*Task prompt*
Keep every line of the data below that has the string "follows" and present those lines.

*Exercise input*
'''
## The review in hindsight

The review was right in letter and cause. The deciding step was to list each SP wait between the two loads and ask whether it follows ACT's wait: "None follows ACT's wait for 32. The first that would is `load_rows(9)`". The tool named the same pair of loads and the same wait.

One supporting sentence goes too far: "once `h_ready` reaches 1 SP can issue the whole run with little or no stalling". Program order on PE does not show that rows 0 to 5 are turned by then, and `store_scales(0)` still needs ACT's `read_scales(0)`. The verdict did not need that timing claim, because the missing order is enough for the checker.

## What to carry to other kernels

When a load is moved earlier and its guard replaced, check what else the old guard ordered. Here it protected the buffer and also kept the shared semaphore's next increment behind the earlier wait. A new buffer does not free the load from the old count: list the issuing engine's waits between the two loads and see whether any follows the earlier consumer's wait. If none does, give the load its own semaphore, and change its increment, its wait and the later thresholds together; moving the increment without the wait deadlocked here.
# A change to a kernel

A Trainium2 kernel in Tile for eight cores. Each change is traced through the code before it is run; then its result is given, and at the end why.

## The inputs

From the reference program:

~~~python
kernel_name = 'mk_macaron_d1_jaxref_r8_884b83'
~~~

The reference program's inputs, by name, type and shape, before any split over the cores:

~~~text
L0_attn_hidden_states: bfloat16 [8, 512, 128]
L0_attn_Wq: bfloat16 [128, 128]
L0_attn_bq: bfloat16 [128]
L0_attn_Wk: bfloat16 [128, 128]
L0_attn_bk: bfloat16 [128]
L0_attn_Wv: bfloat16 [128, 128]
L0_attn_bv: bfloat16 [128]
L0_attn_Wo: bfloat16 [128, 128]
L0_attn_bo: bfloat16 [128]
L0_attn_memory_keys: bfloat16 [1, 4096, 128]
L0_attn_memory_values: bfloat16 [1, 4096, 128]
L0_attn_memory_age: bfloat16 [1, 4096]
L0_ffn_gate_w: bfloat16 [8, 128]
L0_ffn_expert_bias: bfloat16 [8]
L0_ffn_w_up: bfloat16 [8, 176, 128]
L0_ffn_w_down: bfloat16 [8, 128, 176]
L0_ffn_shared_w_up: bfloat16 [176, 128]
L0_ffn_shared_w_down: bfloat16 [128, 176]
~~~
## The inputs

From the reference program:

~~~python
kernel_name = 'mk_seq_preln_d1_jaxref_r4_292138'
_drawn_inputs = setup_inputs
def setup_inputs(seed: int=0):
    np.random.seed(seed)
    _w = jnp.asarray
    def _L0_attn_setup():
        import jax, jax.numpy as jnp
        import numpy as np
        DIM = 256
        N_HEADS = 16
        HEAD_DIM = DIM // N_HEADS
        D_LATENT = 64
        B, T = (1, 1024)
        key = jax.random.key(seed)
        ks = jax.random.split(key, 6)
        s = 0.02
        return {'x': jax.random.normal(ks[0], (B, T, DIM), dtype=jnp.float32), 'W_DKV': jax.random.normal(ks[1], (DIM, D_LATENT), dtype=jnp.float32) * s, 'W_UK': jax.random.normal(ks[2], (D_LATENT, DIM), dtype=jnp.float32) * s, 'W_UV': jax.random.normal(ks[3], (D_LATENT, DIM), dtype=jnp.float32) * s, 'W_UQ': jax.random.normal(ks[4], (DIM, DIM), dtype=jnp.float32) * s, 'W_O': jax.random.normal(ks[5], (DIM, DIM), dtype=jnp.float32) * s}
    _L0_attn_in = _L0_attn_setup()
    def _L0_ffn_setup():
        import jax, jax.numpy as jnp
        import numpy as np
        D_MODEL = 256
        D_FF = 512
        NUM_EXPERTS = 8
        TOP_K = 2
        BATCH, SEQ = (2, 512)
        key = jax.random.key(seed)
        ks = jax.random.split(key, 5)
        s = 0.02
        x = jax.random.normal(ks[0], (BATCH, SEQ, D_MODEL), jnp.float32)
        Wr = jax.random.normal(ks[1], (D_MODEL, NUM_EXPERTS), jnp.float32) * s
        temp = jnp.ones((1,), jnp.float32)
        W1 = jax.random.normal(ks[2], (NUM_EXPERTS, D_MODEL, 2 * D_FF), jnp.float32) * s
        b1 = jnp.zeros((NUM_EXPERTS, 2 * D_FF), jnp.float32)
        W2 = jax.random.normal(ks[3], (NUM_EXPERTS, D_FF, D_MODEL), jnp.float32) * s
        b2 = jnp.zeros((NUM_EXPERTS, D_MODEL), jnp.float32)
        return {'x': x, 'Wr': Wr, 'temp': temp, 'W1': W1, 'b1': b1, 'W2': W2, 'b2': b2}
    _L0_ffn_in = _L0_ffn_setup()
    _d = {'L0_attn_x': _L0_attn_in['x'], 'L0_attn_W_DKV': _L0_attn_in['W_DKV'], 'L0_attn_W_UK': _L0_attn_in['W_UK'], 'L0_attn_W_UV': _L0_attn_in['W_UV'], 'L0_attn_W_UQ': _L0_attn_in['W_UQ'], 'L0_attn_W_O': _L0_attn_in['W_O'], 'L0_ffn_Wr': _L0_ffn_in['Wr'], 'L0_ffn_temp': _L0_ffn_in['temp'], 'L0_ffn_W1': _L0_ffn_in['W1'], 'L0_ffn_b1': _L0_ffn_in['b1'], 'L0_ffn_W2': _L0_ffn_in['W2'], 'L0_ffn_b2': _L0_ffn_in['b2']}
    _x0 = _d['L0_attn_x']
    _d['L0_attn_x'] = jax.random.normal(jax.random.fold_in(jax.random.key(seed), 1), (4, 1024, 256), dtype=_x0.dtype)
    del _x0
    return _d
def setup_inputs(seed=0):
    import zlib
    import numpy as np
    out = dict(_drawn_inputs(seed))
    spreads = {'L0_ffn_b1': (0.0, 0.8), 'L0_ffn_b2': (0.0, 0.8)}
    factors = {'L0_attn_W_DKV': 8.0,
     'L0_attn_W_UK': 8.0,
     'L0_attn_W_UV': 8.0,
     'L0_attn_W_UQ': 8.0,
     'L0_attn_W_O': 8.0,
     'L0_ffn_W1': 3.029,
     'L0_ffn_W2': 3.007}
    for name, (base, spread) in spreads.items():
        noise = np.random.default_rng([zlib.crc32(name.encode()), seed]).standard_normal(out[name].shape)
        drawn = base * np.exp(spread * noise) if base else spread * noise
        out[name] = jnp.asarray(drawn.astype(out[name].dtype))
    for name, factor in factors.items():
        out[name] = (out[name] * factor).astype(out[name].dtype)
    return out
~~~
'''
*Response to this exercise*
The review was right in letter and cause. The deciding step was to list each SP wait between the two loads and ask whether it follows ACT's wait: "None follows ACT's wait for 32. The first that would is `load_rows(9)`". The tool named the same pair of loads and the same wait.
When a load is moved earlier and its guard replaced, check what else the old guard ordered. Here it protected the buffer and also kept the shared semaphore's next increment behind the earlier wait. A new buffer does not free the load from the old count: list the issuing engine's waits between the two loads and see whether any follows the earlier consumer's wait. If none does, give the load its own semaphore, and change its increment, its wait and the later thresholds together; moving the increment without the wait deadlocked here.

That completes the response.